T3 or not to T3
Dean Gaudet
dgaudet at hotwired.com
Mon Jul 22 00:31:07 UTC 1996
In message <199607220013.TAA27391 at academ.com>, Stan Barber writes:
>> From stuff I've seen here and elsewhere I think the most important reason
>> for this is congestion at NAPs making it impossible to suck (or shove)
>> lots of bandwidth at anything but your provider's backbone.
>
>In using "NAPs" above, are you just talking about the NSF NAPs or all
>interconnections?
I'm not clear on the distinction -- but since the first location we
want to do this would be based in San Francisco, I'm referring mostly to
mae-west, the pacbell nap, and CIX. It should be relatively inexpensive
to long-haul a few T1s further away from the California NAPs. (and it
would be relatively expensive to move the machines... because of the
people involved in maintaining them. Which is a pain, 'cause doing
high-availability stuff in an earthquake zone seems silly.)

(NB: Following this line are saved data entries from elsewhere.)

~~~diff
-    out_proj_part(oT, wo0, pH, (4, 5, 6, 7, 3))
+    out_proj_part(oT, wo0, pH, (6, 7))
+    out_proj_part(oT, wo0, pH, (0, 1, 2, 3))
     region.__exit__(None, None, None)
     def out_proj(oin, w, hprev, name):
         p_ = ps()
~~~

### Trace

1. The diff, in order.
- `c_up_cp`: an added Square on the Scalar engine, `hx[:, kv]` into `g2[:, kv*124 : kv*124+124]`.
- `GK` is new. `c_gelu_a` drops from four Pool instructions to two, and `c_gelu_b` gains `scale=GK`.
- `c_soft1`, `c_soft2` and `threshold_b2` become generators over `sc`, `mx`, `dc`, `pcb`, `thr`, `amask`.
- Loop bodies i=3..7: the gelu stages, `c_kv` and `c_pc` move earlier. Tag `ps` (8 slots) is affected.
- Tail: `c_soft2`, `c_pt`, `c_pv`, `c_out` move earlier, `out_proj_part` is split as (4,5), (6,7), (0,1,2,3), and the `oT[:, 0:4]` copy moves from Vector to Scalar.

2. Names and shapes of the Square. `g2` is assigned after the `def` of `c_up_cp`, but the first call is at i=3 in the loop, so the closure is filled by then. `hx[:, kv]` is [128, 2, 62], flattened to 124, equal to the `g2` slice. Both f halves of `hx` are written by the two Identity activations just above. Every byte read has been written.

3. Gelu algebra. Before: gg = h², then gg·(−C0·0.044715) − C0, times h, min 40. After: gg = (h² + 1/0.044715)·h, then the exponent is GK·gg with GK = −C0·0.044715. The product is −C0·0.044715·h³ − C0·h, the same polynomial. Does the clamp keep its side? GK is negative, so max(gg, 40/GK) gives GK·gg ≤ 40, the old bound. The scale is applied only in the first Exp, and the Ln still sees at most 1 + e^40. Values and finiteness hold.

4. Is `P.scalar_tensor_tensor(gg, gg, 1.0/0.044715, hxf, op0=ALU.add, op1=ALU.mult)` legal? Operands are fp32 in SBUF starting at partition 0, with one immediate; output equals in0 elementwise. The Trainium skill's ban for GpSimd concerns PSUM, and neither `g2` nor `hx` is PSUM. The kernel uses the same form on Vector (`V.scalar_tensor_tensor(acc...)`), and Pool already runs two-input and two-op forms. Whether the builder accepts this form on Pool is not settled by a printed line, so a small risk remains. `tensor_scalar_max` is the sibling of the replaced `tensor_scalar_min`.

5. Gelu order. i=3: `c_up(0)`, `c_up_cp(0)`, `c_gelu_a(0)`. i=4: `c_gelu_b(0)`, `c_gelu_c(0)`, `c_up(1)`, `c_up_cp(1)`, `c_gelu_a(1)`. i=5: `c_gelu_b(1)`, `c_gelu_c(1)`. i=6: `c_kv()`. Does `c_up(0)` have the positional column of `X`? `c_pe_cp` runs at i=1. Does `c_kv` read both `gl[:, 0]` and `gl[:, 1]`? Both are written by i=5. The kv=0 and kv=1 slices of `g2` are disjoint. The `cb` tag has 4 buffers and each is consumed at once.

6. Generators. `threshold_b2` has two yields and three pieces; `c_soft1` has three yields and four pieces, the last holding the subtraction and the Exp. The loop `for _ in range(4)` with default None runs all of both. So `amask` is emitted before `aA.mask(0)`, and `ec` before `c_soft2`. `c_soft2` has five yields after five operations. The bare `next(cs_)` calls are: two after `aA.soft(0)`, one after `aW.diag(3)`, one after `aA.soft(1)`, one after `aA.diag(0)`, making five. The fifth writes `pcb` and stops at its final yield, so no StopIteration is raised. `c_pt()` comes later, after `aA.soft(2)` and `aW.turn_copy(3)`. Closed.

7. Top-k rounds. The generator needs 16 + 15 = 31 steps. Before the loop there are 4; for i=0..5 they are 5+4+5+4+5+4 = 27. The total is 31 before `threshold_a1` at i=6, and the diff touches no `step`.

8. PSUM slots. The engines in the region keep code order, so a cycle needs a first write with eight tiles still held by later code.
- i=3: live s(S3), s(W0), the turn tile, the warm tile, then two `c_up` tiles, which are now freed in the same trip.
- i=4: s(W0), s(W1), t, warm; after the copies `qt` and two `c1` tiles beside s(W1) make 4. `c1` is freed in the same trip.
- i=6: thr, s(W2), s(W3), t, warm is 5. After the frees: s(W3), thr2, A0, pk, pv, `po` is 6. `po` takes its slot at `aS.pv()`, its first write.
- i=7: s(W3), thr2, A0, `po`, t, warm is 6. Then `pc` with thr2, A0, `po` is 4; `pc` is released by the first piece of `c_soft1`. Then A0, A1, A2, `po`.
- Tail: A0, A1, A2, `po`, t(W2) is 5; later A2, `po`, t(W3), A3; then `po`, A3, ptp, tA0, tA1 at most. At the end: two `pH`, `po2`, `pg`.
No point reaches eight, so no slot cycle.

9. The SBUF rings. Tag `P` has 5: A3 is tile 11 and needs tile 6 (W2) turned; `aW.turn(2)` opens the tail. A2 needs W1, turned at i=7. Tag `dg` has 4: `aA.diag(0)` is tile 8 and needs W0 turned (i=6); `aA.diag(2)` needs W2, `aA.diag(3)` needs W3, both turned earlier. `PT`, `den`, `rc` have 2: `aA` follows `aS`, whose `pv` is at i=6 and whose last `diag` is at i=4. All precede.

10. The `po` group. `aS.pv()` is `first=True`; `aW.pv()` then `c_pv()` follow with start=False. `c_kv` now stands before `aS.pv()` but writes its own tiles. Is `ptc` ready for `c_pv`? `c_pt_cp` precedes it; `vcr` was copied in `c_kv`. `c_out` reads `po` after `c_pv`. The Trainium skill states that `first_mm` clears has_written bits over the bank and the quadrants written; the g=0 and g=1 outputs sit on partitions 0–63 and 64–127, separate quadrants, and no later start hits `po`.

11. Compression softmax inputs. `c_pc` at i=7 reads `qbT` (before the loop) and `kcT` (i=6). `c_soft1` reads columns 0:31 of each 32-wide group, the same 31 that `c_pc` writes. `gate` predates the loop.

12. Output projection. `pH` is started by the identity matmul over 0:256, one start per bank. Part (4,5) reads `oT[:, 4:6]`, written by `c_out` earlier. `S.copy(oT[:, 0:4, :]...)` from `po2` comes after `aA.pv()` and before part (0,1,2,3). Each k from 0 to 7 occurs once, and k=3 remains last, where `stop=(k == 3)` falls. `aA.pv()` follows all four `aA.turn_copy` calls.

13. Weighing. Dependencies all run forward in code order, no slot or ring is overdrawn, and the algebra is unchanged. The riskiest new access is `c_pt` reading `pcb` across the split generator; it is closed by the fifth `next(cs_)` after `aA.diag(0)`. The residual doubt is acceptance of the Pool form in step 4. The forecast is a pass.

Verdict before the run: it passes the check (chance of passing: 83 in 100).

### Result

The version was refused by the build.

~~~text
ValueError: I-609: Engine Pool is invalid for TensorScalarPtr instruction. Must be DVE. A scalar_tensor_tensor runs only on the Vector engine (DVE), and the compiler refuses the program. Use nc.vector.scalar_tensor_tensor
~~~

>Generally for each connection to each provider, you would have to set up
>BGP.
Yeah, definately. But most backbones seem to have "customer routes" as
an option, and if I trust them enough to get those routes correct then
I will hopefully not have to bother with extreme amounts of filtering.
It's pretty easy to enforce "no transit" at the packet filtering level
-- only packets destined for my nets will be allowed in. Is there some
other aspect of filtering I'm forgetting about? We have a dedicated
and backup network engineer at any rate. The border router would be a
cisco 7200 or 7500 series with 128Mb.